About Charlotte Wood
Charlotte Wood is the author of five novels and a book of non-fiction, and editor of The Writer’s Room Interviews magazine. Her last novel, Animal People, was longlisted for the Miles Franklin Literary Award and her other books have been shortlisted for many prizes including the Christina Stead Prize for Fiction.
Small Acts of Disappearance by Fiona Wright (Giramondo)
Small Acts of Disappearance is a collection of essays on anorexia, a disorder as disturbing as it is mysterious, even to its own sufferers. Documenting Fiona Wright’s experience from the beginning of her affliction, when she was a student, to her hospitalisation with a life-threateningly extreme version of the illness, the essays display a candour and an intelligence that describe the course of her illness with great precision and illuminate the sufferer’s motives and actions over time.
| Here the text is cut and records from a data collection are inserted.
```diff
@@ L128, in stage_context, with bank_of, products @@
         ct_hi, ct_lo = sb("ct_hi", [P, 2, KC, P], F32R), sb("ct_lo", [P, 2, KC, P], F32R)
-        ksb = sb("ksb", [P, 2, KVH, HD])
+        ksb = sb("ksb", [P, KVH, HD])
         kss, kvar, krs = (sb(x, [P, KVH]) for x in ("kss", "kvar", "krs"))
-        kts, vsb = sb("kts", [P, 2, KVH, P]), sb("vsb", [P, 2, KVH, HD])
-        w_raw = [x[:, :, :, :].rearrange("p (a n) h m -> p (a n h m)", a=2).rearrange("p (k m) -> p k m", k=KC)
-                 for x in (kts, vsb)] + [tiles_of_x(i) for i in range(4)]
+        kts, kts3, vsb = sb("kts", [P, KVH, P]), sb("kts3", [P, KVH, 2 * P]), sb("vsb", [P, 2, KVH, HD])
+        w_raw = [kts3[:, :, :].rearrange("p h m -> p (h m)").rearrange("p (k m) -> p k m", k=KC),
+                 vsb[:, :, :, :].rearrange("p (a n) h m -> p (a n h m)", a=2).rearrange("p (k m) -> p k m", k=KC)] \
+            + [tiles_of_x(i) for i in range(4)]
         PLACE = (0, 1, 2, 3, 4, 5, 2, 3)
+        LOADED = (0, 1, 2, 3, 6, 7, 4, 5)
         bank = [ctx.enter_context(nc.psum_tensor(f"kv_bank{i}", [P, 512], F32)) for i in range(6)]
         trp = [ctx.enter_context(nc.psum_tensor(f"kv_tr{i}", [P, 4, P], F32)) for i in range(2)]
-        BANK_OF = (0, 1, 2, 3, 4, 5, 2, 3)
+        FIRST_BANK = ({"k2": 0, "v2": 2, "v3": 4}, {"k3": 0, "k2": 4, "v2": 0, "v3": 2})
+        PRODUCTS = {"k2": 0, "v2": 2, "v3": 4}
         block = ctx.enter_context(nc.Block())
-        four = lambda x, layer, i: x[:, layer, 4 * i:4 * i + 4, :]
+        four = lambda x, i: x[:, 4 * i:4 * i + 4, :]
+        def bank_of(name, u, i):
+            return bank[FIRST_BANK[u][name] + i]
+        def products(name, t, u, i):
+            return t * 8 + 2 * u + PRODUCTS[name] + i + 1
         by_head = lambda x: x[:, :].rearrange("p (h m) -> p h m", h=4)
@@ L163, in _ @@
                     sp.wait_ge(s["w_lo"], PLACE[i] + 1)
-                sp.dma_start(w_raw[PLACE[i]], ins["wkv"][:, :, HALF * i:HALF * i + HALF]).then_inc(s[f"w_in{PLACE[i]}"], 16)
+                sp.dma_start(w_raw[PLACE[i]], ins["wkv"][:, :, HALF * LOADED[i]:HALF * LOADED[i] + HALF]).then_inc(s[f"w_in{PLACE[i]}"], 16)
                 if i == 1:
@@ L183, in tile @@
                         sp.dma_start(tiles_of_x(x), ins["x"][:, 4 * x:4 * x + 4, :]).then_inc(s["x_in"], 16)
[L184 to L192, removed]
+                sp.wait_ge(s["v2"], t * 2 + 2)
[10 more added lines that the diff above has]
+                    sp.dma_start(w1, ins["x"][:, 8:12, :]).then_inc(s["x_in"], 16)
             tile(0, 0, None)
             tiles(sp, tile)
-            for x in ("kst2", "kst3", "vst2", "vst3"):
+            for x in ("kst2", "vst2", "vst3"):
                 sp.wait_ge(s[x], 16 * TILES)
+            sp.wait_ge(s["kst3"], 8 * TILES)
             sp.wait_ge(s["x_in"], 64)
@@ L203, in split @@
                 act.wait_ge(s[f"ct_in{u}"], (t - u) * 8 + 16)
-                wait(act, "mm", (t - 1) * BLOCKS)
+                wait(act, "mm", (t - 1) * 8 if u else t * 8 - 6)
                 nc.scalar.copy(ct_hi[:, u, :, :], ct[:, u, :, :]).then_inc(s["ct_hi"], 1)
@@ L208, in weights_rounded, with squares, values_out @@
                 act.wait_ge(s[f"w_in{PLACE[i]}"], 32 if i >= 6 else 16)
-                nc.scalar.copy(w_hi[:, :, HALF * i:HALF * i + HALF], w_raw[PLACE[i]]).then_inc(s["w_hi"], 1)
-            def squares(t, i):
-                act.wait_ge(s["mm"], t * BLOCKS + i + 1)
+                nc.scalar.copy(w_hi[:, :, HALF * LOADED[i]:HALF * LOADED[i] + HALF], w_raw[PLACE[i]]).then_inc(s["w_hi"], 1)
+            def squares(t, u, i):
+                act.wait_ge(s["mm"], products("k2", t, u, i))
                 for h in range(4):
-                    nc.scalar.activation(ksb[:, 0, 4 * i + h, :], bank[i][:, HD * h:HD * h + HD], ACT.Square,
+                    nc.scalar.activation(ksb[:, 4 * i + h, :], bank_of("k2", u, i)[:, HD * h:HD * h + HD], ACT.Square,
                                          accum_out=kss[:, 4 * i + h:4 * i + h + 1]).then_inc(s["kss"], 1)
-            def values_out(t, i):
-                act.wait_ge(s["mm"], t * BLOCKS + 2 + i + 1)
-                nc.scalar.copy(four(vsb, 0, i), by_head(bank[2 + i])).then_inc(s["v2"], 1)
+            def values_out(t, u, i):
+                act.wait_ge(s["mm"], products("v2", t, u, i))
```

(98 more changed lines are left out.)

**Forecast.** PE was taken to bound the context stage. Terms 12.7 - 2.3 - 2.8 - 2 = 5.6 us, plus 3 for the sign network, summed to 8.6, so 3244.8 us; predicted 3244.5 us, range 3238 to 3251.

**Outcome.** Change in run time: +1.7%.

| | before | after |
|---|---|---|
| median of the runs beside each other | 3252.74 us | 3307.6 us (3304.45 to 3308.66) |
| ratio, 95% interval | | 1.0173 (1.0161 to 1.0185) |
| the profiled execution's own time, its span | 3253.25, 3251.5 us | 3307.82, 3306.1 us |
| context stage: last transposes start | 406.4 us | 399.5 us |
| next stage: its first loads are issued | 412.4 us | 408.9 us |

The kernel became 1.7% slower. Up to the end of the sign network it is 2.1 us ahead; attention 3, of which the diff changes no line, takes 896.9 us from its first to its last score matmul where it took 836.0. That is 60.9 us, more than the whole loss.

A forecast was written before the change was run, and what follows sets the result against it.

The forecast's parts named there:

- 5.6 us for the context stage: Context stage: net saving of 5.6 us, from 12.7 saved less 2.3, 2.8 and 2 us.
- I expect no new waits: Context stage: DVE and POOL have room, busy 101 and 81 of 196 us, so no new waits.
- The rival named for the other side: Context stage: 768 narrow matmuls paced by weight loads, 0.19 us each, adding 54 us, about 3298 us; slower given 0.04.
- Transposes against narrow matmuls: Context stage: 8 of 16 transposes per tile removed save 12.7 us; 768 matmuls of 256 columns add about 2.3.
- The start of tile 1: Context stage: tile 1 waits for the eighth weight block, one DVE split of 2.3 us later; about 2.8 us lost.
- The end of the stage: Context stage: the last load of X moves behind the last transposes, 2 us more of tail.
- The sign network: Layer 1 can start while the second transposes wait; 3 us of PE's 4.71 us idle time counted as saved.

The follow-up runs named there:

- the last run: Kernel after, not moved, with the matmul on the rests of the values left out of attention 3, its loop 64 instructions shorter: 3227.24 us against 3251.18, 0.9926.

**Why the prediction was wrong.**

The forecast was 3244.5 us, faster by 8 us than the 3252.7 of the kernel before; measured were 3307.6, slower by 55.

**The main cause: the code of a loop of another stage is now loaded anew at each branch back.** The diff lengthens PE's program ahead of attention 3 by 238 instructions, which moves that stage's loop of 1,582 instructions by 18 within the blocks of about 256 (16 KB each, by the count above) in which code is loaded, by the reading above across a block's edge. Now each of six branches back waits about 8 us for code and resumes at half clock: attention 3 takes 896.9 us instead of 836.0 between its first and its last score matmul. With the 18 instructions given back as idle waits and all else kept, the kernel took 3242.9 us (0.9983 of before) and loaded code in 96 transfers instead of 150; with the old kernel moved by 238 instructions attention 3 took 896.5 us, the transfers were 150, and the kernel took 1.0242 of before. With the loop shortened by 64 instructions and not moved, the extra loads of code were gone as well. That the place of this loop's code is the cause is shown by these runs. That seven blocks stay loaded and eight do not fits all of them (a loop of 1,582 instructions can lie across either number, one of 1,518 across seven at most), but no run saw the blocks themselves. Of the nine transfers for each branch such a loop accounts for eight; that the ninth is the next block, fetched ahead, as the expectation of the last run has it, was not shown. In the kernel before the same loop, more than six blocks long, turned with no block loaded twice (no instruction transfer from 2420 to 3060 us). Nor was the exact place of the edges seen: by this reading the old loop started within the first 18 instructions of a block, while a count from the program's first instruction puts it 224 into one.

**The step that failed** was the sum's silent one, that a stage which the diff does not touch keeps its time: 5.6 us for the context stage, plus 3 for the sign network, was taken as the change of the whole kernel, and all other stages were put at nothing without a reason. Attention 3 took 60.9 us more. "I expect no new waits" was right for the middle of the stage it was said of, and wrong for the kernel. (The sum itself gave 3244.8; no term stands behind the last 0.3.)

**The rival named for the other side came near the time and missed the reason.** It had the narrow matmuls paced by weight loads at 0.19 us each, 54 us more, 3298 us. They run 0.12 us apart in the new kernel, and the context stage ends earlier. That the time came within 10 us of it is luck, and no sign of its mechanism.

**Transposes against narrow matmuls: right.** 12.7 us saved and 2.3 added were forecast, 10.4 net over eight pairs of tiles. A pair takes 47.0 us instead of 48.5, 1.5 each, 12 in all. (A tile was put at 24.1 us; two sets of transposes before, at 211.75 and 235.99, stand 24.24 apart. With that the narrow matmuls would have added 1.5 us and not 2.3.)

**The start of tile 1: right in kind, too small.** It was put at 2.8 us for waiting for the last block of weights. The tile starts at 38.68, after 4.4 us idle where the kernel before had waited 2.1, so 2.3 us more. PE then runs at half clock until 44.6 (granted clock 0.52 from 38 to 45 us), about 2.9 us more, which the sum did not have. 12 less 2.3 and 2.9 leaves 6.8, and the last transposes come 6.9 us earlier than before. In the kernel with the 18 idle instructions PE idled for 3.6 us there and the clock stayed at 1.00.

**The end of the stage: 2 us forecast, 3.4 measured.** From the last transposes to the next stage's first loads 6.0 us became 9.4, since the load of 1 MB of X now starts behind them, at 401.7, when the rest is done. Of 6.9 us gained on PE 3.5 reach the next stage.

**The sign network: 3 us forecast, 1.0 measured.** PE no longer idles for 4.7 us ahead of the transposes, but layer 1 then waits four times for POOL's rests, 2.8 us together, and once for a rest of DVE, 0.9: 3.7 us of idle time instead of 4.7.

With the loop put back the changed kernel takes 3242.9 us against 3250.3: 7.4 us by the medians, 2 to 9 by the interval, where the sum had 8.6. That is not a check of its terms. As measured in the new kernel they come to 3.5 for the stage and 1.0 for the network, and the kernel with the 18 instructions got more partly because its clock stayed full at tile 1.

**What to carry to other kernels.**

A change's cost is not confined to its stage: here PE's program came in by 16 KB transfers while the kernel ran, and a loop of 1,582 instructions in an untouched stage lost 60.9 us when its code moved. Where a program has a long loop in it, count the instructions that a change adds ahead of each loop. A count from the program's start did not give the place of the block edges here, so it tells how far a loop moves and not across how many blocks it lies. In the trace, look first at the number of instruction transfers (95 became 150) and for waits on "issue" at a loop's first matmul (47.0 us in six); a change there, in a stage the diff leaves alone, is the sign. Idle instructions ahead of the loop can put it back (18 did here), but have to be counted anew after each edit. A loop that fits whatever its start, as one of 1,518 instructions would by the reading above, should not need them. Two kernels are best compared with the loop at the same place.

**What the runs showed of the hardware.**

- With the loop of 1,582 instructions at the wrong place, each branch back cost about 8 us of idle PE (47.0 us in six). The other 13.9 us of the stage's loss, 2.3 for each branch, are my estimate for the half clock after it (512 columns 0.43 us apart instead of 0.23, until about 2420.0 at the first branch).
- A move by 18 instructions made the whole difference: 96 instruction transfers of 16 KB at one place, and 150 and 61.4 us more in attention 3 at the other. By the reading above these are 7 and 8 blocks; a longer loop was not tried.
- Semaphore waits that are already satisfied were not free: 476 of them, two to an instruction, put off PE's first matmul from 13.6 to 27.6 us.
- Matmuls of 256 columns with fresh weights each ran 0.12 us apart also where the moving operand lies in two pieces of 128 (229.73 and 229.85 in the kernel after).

The narrative is crosshatched with other experiences and subjects: travel, autobiography, and literature – in particular writers who have used their art to anatomise the extremity of compulsion. The range of Wright’s research, from contemporary neurobiologists to old school modernists, and the quality of her insights make Small Acts of Disappearance a valuable book. Wright brings a sometimes melancholy, sometimes comic, well-informed honesty to an important subject.
About Fiona Wright
Fiona Wright’s poetry book, Knuckled, won the Dame Mary Gilmore Award for a first collection. Her poems and essays have been published in the Australian, Meanjin, Island, Overland, The Lifted Brow, Seizure and HEAT.